What is required: Starting at the line with "sp.dma_start(v_raw[h * KEYS:(h" and going on through the line with "sp.wait_ge(out_done, 2 *", reproduce each line in the records below exactly and nothing more.

Information:
★ ★ ★
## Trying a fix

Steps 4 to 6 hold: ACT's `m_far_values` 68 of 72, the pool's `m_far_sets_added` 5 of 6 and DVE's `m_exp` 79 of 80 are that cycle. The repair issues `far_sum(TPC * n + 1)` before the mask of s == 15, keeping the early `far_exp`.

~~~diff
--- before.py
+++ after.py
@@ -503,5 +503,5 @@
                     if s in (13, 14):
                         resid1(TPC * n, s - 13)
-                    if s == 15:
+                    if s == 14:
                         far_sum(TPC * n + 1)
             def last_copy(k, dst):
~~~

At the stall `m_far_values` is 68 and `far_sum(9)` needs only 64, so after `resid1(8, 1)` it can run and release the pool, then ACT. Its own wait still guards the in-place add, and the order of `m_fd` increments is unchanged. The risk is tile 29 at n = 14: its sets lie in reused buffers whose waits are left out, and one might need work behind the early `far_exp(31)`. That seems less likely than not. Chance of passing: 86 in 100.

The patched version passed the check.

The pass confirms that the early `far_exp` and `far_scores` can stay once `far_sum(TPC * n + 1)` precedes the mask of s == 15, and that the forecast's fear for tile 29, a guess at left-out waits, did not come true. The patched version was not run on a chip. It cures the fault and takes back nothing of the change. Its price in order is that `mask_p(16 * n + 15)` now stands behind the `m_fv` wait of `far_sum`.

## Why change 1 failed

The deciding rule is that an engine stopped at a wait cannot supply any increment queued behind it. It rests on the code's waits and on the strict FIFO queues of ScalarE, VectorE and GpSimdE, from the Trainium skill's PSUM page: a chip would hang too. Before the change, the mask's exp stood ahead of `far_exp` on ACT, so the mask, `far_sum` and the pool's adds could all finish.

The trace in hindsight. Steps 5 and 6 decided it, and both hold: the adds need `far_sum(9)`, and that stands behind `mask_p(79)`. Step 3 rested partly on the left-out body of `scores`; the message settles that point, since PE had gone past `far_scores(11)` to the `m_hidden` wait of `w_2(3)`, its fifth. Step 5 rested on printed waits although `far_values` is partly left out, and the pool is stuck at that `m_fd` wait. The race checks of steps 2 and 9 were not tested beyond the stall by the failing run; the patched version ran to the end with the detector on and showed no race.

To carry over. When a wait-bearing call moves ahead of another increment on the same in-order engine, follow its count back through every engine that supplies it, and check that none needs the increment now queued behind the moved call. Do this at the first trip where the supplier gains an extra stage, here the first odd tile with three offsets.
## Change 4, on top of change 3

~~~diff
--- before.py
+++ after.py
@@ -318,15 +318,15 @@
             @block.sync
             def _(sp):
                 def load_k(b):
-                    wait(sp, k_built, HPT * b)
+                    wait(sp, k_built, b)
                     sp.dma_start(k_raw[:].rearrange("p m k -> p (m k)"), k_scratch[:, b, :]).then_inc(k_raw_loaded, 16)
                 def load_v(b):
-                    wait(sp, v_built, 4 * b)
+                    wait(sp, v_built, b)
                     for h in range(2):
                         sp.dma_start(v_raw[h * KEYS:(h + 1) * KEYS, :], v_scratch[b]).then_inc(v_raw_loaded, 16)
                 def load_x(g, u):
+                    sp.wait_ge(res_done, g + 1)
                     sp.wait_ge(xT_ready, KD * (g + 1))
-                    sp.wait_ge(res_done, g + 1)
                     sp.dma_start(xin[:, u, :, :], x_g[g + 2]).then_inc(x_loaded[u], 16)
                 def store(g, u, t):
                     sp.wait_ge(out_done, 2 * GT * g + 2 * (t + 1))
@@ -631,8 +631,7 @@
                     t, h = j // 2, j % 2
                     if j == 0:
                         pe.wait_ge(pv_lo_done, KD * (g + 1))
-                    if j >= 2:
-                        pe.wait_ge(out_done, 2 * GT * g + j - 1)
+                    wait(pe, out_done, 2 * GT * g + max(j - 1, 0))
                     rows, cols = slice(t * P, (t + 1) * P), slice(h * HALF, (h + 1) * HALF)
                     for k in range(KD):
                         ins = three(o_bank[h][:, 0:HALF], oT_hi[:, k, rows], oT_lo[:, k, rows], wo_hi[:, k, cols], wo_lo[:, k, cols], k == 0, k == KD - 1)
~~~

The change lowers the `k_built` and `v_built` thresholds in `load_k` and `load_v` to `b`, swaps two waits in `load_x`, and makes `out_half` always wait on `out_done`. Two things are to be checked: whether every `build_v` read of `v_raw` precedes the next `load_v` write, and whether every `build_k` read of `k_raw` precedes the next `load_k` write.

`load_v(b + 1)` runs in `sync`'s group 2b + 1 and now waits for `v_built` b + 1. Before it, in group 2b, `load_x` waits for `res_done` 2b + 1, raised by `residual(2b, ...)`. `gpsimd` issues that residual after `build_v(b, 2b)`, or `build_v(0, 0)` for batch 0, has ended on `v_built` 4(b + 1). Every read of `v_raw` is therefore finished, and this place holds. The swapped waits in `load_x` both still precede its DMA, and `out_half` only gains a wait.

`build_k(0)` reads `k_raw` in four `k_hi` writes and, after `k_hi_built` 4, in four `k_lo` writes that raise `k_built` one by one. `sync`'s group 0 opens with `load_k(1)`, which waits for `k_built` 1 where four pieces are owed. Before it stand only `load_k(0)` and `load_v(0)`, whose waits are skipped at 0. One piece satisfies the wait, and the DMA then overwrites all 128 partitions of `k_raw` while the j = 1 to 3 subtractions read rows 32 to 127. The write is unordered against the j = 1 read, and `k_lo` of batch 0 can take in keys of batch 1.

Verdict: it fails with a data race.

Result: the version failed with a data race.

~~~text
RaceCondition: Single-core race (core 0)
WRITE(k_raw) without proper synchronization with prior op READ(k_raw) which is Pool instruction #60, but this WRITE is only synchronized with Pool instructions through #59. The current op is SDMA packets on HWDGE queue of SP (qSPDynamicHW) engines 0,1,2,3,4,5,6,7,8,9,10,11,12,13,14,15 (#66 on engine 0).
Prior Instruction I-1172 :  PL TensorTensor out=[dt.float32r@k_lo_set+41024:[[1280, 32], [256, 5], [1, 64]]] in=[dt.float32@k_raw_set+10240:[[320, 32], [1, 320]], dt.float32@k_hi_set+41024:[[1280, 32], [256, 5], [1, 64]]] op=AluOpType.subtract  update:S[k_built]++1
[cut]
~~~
★ ★ ★
Answer to the problem:
                         sp.dma_start(v_raw[h * KEYS:(h + 1) * KEYS, :], v_scratch[b]).then_inc(v_raw_loaded, 16)
                 def load_x(g, u):
+                    sp.wait_ge(res_done, g + 1)
                     sp.wait_ge(xT_ready, KD * (g + 1))
-                    sp.wait_ge(res_done, g + 1)
                     sp.dma_start(xin[:, u, :, :], x_g[g + 2]).then_inc(x_loaded[u], 16)
                 def store(g, u, t):
                     sp.wait_ge(out_done, 2 * GT * g + 2 * (t + 1))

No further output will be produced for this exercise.